Recolor Images to Match in a Layout/Design

This evening, I played in Photoshop with Teddi’s kits (aka: FoxeySquirrel). She just released 5 (that’s five!) new sets of goodies to her Scrapbook Graphics shop. (See note at bottom of page.)

I wanted to use a rather soft colorful background with a bold, dark ‘lady’. The lady is from “Wrinkly“, and the background from “Abstract Backgrounds”, both from FoxeySquirrel. The lady was too dark for the ‘Abstract Background’ I used. I thought about re-coloring the lady, but, that wouldn’t have looked right. Then, I recalled a technique in Photoshop, where you can take the colors from one photo and apply them to another. MATCH COLORS! Aha!

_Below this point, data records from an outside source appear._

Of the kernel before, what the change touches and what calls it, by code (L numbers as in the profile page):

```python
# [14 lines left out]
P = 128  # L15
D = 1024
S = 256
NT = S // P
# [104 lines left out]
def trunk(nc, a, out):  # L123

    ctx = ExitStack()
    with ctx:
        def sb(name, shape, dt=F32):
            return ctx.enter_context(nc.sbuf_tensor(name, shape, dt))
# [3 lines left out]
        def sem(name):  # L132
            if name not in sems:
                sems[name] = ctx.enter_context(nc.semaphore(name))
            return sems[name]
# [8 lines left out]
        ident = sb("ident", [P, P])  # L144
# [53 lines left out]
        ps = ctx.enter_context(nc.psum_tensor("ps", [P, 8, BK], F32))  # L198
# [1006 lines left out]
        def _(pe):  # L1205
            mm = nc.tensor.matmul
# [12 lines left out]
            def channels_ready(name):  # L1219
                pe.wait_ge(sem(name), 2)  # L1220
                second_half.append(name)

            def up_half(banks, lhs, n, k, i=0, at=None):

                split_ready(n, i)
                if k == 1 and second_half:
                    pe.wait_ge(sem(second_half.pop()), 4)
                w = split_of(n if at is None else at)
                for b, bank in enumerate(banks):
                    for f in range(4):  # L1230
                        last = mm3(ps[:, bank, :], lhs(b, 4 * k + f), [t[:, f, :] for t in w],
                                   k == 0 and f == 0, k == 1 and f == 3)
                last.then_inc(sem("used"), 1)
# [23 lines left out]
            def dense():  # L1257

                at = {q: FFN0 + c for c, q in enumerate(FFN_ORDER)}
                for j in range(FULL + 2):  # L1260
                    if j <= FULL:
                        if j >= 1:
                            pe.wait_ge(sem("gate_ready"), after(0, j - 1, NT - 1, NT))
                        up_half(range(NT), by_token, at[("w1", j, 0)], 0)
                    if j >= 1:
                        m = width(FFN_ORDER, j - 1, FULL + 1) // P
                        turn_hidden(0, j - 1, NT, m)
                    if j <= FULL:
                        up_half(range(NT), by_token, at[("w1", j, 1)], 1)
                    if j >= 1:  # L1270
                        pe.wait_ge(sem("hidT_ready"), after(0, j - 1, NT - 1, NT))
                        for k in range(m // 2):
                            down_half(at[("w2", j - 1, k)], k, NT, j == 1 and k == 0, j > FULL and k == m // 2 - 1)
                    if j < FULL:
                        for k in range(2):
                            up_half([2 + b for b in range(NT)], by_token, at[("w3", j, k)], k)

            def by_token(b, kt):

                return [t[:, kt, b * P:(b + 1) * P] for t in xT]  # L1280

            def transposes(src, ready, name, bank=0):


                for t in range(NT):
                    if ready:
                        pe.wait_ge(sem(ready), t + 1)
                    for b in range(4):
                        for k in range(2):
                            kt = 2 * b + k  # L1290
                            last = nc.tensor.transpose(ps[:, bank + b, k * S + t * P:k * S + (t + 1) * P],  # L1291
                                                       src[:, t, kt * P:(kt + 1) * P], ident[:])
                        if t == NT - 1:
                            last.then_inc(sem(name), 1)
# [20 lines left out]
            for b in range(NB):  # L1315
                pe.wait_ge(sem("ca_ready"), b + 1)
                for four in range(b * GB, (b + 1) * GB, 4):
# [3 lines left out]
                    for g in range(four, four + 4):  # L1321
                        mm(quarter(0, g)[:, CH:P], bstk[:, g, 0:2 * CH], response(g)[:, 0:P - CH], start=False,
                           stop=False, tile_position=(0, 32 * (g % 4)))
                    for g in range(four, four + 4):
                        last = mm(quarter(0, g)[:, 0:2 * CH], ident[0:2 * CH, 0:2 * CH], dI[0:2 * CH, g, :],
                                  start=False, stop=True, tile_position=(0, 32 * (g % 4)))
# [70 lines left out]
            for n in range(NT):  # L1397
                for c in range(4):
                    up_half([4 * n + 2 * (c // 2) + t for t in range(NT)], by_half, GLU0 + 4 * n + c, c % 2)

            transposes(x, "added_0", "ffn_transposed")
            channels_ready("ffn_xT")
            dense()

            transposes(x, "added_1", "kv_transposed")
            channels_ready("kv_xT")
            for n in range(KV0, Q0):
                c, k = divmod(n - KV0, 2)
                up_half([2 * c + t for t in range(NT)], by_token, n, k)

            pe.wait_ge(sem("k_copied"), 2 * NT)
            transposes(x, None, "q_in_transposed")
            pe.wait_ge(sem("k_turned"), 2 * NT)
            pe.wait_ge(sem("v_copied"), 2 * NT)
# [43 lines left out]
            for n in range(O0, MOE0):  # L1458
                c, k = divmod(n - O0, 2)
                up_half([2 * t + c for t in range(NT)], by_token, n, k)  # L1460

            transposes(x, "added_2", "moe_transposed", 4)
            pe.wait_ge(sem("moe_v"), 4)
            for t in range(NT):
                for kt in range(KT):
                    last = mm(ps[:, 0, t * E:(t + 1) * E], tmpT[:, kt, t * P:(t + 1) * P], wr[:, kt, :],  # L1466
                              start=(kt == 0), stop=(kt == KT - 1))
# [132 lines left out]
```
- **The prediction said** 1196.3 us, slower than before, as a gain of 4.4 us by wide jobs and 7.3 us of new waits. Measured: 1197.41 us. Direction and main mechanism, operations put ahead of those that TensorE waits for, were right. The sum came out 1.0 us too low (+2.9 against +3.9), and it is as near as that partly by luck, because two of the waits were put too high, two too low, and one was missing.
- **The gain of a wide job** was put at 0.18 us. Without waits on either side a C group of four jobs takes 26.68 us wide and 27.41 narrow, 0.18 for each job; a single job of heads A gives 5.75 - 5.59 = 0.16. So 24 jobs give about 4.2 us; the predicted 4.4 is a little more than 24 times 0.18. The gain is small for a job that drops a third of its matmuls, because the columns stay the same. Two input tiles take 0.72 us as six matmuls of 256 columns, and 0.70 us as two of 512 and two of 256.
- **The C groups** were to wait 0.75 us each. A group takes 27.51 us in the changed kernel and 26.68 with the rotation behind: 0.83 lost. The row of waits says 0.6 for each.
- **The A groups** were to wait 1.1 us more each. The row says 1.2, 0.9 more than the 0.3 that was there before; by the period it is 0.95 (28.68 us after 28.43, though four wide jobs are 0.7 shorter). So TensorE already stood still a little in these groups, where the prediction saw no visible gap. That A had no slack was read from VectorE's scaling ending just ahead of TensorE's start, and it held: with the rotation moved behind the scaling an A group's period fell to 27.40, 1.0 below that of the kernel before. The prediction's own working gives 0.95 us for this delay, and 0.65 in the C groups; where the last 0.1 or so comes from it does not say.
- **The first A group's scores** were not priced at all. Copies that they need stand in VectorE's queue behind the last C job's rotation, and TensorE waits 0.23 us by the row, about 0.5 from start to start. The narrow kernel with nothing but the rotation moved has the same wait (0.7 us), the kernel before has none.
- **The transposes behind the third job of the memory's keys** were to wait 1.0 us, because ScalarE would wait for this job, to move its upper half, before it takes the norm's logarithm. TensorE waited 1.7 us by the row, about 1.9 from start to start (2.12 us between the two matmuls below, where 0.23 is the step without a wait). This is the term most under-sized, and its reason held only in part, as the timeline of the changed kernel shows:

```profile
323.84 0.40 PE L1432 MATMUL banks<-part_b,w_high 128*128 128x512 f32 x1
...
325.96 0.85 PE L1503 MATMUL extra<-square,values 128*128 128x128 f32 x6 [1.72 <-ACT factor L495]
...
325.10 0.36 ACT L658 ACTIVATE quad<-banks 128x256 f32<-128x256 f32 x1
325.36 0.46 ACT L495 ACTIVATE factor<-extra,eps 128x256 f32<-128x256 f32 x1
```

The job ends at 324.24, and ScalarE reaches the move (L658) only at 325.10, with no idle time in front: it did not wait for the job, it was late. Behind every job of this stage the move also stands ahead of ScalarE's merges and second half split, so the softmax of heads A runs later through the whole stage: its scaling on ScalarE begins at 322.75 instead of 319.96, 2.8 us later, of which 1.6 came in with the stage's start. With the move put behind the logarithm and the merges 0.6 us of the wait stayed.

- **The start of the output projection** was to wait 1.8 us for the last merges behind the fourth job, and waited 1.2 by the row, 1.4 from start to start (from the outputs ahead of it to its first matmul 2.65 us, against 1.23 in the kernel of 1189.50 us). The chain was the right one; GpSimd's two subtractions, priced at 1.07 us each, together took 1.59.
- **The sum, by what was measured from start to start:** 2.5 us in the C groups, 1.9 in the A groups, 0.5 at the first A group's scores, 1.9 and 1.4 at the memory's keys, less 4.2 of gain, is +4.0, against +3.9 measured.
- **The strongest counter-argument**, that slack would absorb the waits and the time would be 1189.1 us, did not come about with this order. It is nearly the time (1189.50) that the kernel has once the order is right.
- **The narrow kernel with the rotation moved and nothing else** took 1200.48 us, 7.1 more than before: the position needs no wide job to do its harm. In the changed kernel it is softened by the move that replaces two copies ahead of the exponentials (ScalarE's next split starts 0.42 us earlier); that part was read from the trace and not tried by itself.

Here are the two images in Photoshop:

So, I opened the background and the lady in PS, each in their own doc (image above). The images DO NOT have to both be visible; they can be in different ‘Tabs’. You only have to see the one you wish to recolor. They DO have to both be open in PS, however. I selected the lady image by clicking on it. Then, went to ‘Image’>’Adjustments’>’Match Color’. In the pop up box, look for the ‘Source’ image (2/3 way down the box) to ‘take’ the colors from. (See larger Color Match box image, below) In my case, I clicked on ‘Source’, then, from the list, selected the ‘other’ image, the background. It is in the little box now as, ‘FS_Abstract_Background_9’.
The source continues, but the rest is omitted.